AttributionReportingRequestOptions and the attributionReporting member in RequestInit: The attributionReporting property within the options of a fetch() call will be ignored. The fetch request will still be made, but it will not trigger any attribution-related functionality. This change will not cause any JavaScript errors, but conversion measurement that relies on the fetch requests will no longer work.
Attribution-Reporting-Eligible and Attribution-Reporting-Support headers: Since the browser will no longer process the attributionsrc attribute or the attributionReporting property in requests, it will no longer send these two headers on outgoing requests.
attribution-reporting permission policy: The attribution-reporting permission policy will be removed along with the API. Since the API it controls will no longer exist, the permission policy will have no effect and its removal is not considered a breaking change.

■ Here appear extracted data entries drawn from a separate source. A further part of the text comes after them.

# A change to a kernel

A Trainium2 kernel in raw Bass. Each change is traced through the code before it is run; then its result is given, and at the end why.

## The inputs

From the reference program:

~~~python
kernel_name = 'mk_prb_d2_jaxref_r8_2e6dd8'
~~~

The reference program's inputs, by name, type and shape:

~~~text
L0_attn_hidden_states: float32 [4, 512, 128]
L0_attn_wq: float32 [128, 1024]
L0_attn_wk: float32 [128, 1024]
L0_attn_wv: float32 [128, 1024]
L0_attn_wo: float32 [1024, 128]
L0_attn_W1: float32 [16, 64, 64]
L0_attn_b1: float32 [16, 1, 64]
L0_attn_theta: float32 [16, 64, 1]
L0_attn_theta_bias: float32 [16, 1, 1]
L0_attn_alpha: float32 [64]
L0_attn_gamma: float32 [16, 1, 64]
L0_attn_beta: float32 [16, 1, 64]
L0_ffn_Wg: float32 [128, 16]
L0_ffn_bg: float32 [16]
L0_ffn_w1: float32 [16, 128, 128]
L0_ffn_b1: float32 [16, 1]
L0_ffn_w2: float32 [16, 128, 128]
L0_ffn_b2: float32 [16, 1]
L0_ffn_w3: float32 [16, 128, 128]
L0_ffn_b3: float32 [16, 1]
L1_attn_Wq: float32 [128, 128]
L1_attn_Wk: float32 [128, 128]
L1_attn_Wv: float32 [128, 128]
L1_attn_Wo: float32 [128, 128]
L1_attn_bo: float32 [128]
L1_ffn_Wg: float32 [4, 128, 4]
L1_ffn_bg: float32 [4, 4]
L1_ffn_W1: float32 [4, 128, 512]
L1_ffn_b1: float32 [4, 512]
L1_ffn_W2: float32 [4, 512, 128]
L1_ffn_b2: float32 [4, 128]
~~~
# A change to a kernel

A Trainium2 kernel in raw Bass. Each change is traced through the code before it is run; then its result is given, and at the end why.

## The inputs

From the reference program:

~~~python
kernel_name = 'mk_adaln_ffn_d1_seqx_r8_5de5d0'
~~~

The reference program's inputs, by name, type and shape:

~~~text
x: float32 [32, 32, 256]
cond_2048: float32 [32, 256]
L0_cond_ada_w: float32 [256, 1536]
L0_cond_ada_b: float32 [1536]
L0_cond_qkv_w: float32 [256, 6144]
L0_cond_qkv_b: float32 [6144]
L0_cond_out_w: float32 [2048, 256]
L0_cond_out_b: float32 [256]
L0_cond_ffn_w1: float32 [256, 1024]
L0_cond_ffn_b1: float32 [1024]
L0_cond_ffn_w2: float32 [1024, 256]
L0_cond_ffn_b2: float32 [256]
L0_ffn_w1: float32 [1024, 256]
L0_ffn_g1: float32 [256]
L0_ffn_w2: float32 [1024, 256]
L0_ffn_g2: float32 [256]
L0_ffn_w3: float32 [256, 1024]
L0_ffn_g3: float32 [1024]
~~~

Planning and Estimated Milestones
Deprecate the browser API surface in M144 and remove in M150.
There will be one aspect of ARA that will end sooner. Server-side summary report computation will no longer operate by late December 2025. We have already communicated to the users of that service of these plans. Such users can use debug reports instead until the removal of the ARA surface as a whole. Since this impacts post-facto server-side operations, it will not incur any user-facing breakage.
Currently ~20% of page loads use the Attribution Reporting API. While ARA’s usage as a percentage of page loads is quite high, it is driven by a small number of third-party ad tech scripts present on a large number of sites. We will continue to monitor usage in addition to providing comprehensive updates on privacysandbox.google.com with the status of the API and deprecation plans.
We will proactively work toward reducing ARA usage to low levels once this intent is approved, including disallowing any new enrollment sign-ups, and contacting enrolled sites to inform them about the deprecation timelines.